So much ammunition containing depleted uranium(DU) has been fired,
asserts nuclear authority Leuren Moret, "The genetic future of the Iraqi
people for the most part, is destroyed."
"More than ten times the amount of radiation released during atmospheric
testing (of nuclear bombs) has been released from depleted uranium
weaponry since 1991," Moret writes, including radioactive ammunition
fired by Israeli troops in Palestine.
Moret is an independent U.S. scientist formerly employed for five years
at the Lawrence Berkeley National Laboratory and also at the Lawrence
Livermore National Laboratory, both of California.
Adds Arthur Bernklau, of Veterans For Constitutional Law, "The long-term
effect of DU is a virtual death sentence. Iraq is a toxic wasteland.
Anyone who is there stands a good chance of coming down with cancer and
leukemia. In Iraq, the birth rate of mutations is totally out of
control."
Moret, a Berkeley, Calif., Environmental Commissioner and past president
of the Association for Women Geoscientists, says, "For every genetic
defect that we can see now, in future generations there are thousands
more that will be expressed."
She adds, "the (Iraq) environment now is completely radioactive."
Dr. Helen Caldicott, the prominent anti-nuclear crusader, has written:
"Much of the DU is in cities such as Baghdad, where half the population
of 5 million people are children who played in the burned-out tanks and
on the sandy, dusty ground."
"Children are 10 to 20 times more susceptible to the carcinogenic
effects of radiation than adults," Caldicott wrote. "My pediatric
colleagues in Basra, where this ordnance was used in 1991, report a
sevenfold increase in childhood cancer and a sevenfold increase in gross
congenital abnormalities," she wrote in her book, "Nuclear Power is not
the Answer"(The New Press).
Caldicott goes on to say the two Gulf wars "have been nuclear wars
because they have scattered nuclear material across the land, and
people---particularly children--- are condemned to die of malignancy and
congenital disease essentially for eternity."
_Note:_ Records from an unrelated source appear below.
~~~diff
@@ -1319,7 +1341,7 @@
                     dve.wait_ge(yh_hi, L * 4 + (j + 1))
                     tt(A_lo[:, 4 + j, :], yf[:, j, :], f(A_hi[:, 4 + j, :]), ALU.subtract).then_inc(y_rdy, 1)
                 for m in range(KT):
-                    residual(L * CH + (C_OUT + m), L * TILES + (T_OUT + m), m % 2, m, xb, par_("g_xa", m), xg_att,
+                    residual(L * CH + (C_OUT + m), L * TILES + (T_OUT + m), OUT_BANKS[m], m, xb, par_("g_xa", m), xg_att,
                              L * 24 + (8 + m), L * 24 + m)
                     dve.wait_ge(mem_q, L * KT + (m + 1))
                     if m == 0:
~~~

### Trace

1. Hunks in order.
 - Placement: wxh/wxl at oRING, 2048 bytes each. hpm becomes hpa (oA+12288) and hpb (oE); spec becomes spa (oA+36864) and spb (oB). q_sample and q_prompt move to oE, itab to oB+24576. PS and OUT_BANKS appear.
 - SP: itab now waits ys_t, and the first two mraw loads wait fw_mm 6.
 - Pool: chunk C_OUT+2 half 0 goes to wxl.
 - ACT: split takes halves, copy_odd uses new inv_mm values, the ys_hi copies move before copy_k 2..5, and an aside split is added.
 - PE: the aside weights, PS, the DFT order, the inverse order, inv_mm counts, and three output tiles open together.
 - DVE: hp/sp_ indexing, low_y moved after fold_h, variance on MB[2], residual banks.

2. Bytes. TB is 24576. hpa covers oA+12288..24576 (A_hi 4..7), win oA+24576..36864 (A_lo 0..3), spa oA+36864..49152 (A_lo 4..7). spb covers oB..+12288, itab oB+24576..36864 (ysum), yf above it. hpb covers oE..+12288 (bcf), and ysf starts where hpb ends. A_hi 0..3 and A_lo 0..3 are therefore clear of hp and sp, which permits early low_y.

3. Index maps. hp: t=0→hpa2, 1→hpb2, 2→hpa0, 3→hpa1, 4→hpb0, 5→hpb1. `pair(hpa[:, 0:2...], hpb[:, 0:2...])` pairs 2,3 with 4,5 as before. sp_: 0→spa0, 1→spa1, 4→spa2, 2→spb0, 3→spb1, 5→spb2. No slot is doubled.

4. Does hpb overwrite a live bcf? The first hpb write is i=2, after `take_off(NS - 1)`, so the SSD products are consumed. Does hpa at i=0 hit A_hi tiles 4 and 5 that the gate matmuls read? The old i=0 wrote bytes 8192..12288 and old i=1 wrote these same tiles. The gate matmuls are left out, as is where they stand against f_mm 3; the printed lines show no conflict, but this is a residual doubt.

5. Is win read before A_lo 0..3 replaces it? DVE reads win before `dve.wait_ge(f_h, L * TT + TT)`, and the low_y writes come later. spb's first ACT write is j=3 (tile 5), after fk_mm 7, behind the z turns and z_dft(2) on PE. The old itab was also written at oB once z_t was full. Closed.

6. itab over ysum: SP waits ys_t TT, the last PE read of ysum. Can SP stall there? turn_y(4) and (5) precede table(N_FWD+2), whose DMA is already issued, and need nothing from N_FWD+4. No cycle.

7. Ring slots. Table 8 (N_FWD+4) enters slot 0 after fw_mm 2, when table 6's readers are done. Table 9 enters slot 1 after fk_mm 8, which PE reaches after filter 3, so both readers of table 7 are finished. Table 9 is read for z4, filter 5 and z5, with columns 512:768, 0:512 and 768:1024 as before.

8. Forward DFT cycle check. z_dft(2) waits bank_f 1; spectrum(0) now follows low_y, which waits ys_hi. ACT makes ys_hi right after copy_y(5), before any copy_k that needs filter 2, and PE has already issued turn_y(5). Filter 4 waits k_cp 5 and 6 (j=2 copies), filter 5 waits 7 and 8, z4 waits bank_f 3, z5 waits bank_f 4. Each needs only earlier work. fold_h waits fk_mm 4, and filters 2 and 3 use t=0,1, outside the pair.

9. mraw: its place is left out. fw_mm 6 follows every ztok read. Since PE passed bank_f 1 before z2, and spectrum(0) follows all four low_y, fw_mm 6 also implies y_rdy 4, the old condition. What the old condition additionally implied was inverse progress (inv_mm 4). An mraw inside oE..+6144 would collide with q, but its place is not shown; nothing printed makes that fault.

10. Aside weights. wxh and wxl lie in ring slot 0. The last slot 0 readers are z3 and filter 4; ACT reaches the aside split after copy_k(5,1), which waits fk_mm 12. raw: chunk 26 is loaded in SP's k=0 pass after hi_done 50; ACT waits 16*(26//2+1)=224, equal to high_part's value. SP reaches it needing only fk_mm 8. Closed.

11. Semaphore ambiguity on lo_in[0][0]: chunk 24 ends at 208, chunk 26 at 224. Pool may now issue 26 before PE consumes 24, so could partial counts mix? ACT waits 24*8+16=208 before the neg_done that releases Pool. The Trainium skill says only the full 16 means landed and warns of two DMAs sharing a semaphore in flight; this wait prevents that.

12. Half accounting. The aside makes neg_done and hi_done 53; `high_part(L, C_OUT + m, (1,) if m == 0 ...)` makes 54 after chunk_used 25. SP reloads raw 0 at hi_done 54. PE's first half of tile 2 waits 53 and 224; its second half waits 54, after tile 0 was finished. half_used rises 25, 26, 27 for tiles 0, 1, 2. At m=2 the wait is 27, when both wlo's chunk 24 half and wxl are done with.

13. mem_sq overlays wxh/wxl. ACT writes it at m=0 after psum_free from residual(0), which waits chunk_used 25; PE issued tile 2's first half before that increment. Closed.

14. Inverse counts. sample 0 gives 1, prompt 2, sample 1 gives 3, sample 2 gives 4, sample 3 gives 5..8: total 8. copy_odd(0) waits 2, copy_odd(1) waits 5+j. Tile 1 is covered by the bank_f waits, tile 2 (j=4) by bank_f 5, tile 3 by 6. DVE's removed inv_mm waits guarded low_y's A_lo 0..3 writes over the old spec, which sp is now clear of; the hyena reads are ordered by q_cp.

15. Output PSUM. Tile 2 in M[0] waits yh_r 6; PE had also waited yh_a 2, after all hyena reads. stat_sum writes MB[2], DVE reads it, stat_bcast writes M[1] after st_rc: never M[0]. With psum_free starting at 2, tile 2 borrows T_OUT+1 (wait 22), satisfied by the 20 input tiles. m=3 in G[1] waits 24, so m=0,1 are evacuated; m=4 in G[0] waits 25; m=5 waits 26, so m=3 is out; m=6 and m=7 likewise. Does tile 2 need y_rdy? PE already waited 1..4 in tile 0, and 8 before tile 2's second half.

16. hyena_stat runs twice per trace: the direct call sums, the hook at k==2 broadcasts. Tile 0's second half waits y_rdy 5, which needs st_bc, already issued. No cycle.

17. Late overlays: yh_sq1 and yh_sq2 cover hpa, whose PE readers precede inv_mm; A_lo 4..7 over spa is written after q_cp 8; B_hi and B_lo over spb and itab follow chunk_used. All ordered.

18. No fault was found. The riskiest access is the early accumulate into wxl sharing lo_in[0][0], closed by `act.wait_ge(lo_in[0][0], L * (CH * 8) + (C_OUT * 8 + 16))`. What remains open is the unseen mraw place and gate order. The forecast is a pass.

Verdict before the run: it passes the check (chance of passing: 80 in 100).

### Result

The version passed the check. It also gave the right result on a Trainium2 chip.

Because of the extremely long half-life of uranium 238, one of the
radioactive elements in the shells fired, "the food, the air, and the
water in the cradle of civilization have been forever contaminated,"
Caldicott explained.
Uranium is a heavy metal that enters the body via inhalation into the
lung or via ingestion into the GI tract. It is excreted by the kidney,
where, if the dose is high enough, it can induce renal failure or kidney
cancer. It also lodges in the bones where it causes bone cancer and
leukemia, and it is excreted in the semen, where it mutates genes in the
sperm, leading to birth deformities.
Nuclear contamination is spreading around the world, Caldicott adds,
with heaviest concentrations in regions within a 1,000-mile radius of
Baghdad and Afghanistan.
These are, notably, northern India, southern Russia, Turkey, Egypt,
Saudi Arabia, Tibet, Pakistan, Kuwait, the Gulf emirates, and Jordan.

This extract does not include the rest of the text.